Stochastic Context-Free L-Grammar DNA Modeling Machine Learning Data Mining Bioinformatics
Institute of Information Theories and Applications FOI ITHEA
Formal grammars can used for describing complex repeatable structures such as DNA sequences. In
this paper, we describe the structural composition of DNA sequences using a context-free stochastic L-grammar.
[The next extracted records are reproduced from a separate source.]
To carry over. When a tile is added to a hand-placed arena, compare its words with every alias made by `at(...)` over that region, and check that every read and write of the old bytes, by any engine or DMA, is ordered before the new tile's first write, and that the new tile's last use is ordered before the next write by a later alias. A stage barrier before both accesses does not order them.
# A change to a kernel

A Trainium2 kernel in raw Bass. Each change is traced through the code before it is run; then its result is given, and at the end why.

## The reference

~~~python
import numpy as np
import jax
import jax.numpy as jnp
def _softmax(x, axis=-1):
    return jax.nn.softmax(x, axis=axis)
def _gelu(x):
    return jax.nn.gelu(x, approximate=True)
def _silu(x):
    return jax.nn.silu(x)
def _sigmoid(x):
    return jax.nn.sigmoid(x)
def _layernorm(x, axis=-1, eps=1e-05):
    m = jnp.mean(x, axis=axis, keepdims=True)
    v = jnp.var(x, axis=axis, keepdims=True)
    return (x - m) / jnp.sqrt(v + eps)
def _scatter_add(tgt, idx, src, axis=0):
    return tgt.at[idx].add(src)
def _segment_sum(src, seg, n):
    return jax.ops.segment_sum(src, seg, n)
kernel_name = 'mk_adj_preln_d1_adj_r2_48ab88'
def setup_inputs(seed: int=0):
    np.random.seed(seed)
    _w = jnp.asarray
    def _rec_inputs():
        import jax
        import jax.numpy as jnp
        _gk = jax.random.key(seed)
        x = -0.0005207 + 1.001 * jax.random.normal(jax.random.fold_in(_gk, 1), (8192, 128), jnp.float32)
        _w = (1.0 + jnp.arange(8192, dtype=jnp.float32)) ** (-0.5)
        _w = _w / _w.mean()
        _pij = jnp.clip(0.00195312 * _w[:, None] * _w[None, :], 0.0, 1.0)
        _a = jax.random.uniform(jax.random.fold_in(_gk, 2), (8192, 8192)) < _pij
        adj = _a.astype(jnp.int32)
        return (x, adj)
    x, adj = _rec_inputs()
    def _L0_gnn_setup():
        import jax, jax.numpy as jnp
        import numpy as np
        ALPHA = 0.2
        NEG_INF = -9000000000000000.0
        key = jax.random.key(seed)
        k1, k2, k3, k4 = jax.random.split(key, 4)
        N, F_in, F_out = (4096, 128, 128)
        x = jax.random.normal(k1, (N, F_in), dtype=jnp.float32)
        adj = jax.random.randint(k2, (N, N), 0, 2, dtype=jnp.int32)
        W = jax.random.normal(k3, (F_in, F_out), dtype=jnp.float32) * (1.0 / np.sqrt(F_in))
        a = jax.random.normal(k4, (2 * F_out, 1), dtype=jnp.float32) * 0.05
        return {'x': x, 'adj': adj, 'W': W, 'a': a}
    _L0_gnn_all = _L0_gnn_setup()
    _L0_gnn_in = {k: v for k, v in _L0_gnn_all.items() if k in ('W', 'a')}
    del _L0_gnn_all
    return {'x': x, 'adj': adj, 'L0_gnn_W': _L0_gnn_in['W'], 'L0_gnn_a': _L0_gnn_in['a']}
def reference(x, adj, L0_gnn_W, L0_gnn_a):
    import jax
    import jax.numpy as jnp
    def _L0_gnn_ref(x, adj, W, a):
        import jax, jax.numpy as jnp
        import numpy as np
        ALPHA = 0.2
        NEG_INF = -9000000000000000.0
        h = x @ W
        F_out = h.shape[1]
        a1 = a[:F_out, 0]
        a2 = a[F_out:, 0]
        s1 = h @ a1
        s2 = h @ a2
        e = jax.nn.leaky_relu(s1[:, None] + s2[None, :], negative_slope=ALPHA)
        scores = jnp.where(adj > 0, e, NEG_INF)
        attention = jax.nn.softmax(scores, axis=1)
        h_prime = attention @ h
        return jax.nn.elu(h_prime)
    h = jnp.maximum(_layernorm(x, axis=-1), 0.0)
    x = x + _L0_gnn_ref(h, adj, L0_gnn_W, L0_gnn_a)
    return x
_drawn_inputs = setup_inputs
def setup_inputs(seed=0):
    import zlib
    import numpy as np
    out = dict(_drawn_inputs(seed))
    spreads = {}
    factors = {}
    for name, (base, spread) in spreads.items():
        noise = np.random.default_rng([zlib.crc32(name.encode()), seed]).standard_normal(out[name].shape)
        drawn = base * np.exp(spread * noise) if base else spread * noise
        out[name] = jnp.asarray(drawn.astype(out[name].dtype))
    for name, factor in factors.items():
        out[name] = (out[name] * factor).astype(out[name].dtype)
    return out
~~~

L-grammars are a special class of parallel grammars that can model the growth of living organisms, e.g. plant
development, and model the morphology of a variety of organisms. We believe that parallel grammars also can
be used for modeling genetic mechanisms and sequences such as promoters. Promoters are short regulatory
DNA sequences located upstream of a gene. Detection of promoters in DNA sequences is important for
successful gene prediction. Promoters can be recognized by certain patterns that are conserved within a species,
but there are many exceptions which makes the promoter recognition a complex problem. We replace the
problem of promoter recognition by induction of context-free stochastic L-grammar rules, which are later used for
the structural analysis of promoter sequences. L-grammar rules are derived automatically from the drosophila and
vertebrate promoter datasets using a genetic programming technique and their fitness is evaluated using a
Support Vector Machine (SVM) classifier. The artificial promoter sequences generated using the derived L-
grammar rules are analyzed and compared with natural promoter sequences.